Chatfield did everything. He walked the first picket line, tended to Chavez during his 25-day fast, was part of the march to Sacramento, managed the operation when Chavez was on the road a month at a time, raised money and spoke at colleges, organized a major legislative labor campaign in California, represented the UFW at the funeral of Robert Kennedy (1925-1968)--all of this after Chavez took on the 31-year old Chatfield to develop farm worker cooperatives, which he also did. Chatfield was on the scene prior to the Delano Grape Strike and played a key role in it. His chapter about it is the best in To Serve the People.

Prior to these defining ten years, Chatfield was for 16 years a member of Christian Brothers of De La Salle (www.delasalle.org). Peter Maurin (1877-1949), a founder of Catholic Worker Movement (www.catholicworker.org), once belonged to the same order, Chatfield reminds us. All through the book he refers to his connections with the Catholic Worker.

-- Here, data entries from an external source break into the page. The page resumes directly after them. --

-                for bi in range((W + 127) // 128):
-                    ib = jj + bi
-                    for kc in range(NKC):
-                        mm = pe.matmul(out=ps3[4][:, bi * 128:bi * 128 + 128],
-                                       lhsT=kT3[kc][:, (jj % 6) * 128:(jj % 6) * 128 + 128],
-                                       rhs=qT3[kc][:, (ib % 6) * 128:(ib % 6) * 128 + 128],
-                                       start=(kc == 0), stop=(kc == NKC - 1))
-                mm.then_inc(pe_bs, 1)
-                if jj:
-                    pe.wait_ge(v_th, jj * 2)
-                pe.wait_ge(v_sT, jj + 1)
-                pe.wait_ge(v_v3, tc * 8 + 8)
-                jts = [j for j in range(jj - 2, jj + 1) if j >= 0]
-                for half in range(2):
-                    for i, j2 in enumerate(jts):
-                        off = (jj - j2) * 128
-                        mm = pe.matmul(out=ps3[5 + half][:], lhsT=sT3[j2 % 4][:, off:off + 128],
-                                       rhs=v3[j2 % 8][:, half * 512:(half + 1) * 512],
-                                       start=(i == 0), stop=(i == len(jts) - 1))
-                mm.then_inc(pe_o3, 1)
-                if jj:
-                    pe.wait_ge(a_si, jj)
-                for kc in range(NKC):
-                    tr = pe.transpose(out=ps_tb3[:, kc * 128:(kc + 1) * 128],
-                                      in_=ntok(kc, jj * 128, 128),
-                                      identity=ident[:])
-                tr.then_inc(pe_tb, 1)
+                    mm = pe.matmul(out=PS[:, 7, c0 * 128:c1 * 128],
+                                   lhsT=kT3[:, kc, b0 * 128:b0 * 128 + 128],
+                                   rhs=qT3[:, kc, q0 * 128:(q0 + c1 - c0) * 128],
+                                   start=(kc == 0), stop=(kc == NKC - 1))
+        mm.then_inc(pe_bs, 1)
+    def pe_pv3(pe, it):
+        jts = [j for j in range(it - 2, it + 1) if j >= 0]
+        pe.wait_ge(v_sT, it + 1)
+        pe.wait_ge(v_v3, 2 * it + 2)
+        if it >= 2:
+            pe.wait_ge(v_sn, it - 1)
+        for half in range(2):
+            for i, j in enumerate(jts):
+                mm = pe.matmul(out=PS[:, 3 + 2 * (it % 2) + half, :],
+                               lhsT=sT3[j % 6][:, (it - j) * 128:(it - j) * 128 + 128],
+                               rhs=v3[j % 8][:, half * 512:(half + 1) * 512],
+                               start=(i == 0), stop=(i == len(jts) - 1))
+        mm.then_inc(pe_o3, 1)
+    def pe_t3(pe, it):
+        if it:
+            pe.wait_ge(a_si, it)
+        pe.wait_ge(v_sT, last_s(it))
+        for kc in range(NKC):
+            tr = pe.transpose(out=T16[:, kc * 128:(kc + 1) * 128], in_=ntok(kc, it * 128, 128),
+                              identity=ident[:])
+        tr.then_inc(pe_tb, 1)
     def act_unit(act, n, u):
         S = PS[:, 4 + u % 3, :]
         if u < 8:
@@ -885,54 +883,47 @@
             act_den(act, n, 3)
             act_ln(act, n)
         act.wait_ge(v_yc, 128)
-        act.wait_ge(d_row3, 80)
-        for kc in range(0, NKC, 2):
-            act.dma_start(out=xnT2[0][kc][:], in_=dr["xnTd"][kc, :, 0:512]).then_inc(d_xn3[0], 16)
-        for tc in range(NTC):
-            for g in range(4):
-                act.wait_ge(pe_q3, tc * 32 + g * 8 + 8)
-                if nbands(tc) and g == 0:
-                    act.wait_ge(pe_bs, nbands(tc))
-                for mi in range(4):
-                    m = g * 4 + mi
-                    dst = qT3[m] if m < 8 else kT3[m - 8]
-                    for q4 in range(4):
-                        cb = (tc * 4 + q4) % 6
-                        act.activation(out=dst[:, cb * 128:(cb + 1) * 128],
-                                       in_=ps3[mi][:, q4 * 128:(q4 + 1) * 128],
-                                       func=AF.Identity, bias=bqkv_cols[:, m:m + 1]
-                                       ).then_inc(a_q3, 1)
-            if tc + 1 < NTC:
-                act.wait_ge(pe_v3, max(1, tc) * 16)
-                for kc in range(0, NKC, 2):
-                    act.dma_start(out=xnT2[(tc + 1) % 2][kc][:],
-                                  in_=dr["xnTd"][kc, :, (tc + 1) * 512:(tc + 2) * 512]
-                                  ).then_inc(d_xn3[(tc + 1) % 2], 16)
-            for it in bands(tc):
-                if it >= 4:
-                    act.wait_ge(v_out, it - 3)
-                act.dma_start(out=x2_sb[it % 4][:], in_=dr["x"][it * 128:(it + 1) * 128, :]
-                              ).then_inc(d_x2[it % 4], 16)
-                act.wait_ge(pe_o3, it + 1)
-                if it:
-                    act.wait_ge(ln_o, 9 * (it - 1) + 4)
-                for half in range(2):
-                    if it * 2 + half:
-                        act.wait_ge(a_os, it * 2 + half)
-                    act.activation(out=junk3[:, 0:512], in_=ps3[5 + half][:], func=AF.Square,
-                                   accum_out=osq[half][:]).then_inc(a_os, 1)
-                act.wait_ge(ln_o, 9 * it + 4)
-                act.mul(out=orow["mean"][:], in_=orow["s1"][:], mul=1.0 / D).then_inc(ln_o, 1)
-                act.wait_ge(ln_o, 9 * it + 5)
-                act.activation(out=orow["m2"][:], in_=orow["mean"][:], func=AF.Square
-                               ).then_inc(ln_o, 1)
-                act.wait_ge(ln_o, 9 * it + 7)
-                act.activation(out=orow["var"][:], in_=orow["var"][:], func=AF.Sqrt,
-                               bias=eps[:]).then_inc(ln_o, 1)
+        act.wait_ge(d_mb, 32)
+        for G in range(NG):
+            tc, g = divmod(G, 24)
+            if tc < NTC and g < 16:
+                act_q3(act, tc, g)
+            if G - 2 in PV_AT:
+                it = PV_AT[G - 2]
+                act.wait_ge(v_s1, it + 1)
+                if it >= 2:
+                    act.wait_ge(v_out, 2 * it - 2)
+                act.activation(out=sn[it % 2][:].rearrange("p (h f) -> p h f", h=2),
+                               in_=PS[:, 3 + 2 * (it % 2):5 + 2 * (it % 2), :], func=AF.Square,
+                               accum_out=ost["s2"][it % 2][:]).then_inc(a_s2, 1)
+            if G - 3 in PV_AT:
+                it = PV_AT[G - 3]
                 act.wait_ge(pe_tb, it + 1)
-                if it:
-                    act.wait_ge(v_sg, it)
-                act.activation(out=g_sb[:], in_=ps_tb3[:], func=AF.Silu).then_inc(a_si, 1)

He served as a teacher and administrator at Christian Brothers’ schools in San Francisco, Los Angeles and Bakersfield. His social formation occurred as a Christian Brother—sometimes by way of the community, sometimes in spite of it. For example, a Christian Brother recruited Chatfield, then aspiring to the order as high school student, for a cell of a specialized Catholic Action. He was intrigued by social doctrine, though he didn’t understand much of it. However, he memorized and experimented with the Catholic Action method. “I tell you that nothing in my life since age 14 has served me better or landed me in more hot water than those damn principles of observe, judge, act,” he writes.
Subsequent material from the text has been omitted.